In the 1970s, the S&P 500 SPX,
produced an average nominal return of 6% annualized over the decade, even though the index was down 1% a year in real terms, according to Deutsche Bank. Treasuries “also suffered,” with nominal yields also wiped out by inflation, said researchers Allen and Reid, who described the decade as one of the worst on record for major assets.

An index produced by the bank, which looks at more than a dozen valuations of bonds and stocks in developed markets, reached its lowest level since 1800 in the late 1970s.

Source: Deutsche Bank

Read: ‘True asset destruction’: This chart from Deutsche Bank shows what could happen to assets in a repeat of the stagflation of the 1970s.

Over the past week, financial markets have flipped back and forth between estimating the prospects for higher interest rates – reinforced by two days of testimony from Federal Reserve Chairman Jerome Powell – and assessing the damage so far caused by central bank increases. The closure of Silicon Valley Bank has drawn attention to the toll of higher rates and placed a cloud over other banks.

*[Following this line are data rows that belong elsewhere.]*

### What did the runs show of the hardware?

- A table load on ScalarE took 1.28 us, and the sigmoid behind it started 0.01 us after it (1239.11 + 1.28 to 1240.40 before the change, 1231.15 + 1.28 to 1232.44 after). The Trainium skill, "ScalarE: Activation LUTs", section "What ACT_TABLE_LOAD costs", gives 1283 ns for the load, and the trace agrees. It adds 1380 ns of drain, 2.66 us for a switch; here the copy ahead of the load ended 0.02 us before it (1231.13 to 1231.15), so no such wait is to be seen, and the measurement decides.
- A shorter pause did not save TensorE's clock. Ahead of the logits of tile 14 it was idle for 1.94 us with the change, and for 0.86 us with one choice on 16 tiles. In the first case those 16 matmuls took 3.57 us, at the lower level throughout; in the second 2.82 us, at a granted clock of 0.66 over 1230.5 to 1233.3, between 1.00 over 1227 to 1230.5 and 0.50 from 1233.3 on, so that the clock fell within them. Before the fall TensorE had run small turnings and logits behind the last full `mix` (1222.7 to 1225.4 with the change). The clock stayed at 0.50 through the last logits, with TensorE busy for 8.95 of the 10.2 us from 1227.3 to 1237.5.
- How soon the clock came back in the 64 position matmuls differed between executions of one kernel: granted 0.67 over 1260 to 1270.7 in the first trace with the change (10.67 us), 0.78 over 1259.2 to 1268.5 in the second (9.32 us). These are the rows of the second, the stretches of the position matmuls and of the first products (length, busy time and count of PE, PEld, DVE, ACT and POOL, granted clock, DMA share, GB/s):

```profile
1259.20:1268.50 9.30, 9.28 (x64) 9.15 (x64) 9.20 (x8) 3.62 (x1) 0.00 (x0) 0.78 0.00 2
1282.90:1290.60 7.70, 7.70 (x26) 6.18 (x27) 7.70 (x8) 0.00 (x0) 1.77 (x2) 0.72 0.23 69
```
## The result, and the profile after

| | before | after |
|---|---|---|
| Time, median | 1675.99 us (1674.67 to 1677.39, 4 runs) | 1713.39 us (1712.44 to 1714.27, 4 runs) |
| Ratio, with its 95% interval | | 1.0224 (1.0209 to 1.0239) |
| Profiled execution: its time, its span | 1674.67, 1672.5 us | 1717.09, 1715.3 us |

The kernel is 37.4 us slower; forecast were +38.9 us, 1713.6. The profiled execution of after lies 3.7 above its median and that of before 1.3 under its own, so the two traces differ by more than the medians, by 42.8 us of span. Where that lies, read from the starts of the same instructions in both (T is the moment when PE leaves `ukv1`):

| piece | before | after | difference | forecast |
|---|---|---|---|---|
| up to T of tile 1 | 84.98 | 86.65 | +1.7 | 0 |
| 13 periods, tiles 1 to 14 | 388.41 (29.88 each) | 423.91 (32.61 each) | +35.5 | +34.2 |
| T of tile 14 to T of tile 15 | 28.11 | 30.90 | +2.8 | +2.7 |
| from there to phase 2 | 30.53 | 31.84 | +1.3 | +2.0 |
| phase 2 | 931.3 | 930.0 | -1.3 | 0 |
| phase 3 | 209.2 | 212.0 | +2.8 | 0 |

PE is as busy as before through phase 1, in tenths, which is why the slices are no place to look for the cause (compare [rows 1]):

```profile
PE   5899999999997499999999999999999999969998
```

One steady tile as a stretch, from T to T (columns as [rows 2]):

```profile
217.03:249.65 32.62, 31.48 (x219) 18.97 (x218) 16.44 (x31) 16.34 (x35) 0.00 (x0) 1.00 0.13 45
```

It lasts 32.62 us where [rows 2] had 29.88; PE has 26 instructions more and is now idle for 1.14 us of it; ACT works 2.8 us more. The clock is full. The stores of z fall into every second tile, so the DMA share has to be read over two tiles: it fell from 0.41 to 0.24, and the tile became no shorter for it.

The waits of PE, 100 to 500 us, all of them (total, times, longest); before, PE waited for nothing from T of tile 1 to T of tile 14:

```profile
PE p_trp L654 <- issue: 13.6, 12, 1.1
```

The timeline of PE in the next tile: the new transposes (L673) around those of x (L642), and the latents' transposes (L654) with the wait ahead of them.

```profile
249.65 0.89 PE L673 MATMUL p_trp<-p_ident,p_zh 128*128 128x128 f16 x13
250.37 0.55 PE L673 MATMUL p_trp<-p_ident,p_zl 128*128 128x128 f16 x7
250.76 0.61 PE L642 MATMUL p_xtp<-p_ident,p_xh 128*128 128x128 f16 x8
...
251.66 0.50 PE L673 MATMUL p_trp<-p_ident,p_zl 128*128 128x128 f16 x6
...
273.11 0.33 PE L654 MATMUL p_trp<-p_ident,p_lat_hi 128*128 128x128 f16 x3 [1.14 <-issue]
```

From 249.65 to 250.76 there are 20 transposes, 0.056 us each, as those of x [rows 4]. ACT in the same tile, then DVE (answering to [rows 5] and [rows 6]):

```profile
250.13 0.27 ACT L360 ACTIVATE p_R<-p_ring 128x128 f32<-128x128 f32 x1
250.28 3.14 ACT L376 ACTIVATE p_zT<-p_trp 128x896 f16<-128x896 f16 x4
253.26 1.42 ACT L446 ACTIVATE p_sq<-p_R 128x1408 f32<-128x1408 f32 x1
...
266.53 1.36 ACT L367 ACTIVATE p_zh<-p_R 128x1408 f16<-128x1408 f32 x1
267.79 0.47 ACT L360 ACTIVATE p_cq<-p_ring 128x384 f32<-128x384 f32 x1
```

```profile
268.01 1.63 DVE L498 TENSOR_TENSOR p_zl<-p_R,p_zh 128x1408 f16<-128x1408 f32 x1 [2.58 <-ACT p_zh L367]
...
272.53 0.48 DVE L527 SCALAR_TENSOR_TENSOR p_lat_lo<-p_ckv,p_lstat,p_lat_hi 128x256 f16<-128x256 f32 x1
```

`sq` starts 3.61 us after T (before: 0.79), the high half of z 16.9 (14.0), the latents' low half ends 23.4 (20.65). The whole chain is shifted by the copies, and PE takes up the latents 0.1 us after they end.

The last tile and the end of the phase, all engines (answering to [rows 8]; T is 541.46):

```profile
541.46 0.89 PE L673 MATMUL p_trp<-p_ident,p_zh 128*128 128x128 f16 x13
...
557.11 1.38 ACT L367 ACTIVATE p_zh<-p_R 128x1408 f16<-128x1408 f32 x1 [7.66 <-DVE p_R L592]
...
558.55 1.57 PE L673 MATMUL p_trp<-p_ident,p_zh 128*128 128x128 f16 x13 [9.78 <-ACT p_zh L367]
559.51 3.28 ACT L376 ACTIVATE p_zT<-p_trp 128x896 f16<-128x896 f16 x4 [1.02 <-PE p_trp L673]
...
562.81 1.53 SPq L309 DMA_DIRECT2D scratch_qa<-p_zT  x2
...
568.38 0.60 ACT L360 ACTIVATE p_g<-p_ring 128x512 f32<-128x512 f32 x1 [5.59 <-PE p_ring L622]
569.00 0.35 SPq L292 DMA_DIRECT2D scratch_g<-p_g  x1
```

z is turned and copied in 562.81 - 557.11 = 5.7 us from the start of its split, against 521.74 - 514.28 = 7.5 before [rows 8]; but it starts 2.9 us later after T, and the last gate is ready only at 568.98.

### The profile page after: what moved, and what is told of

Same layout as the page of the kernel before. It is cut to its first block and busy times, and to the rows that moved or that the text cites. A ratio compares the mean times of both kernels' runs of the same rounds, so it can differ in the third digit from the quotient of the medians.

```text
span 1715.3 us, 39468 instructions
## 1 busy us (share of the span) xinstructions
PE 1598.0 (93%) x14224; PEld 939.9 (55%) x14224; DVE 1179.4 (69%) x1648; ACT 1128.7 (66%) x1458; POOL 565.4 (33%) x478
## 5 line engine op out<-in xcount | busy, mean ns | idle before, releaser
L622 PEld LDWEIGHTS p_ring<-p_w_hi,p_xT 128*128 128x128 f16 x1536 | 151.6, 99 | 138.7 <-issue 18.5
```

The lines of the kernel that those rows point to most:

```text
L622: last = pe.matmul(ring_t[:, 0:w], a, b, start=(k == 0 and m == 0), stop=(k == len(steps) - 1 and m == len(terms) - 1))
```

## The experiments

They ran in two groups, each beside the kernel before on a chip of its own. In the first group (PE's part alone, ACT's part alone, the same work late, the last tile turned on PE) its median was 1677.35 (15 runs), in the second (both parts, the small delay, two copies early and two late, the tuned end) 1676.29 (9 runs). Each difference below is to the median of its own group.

On Friday, the policy-sensitive 2-year Treasury rate TMUBMUSD02Y,
experienced its biggest one-day drop since 2008, when investors flocked to the safety of sovereign debt. Traders increased the likelihood of a less aggressive rate hike by a quarter point later this month, which would push the Fed Funds rate target to between 4.75% and 5%, from current levels of 4.5% to 4.75%. All three major US stock indices DJIA,


ended lower and posted their worst week of 2023.

Tuesday’s February CPI report is perhaps the most important data for the week ahead. There are no important dates scheduled for Monday. On Tuesday, the NFIB Small Business Optimism Index is expected ahead of the CPI report.

Checking out: MarketWatch economic calendar

February’s producer price index is expected on Wednesday, along with data on retail sales, the New York Fed’s Empire State Manufacturing survey and US homebuilder confidence.

Thursday’s data releases consist of weekly jobless filings, home starts, building permits and the Philadelphia Fed’s manufacturing survey. Updates will arrive on Friday on industrial production, capacity utilization, the Conference Board’s US Leading Economic Index and the University of Michigan’s consumer-sentiment index.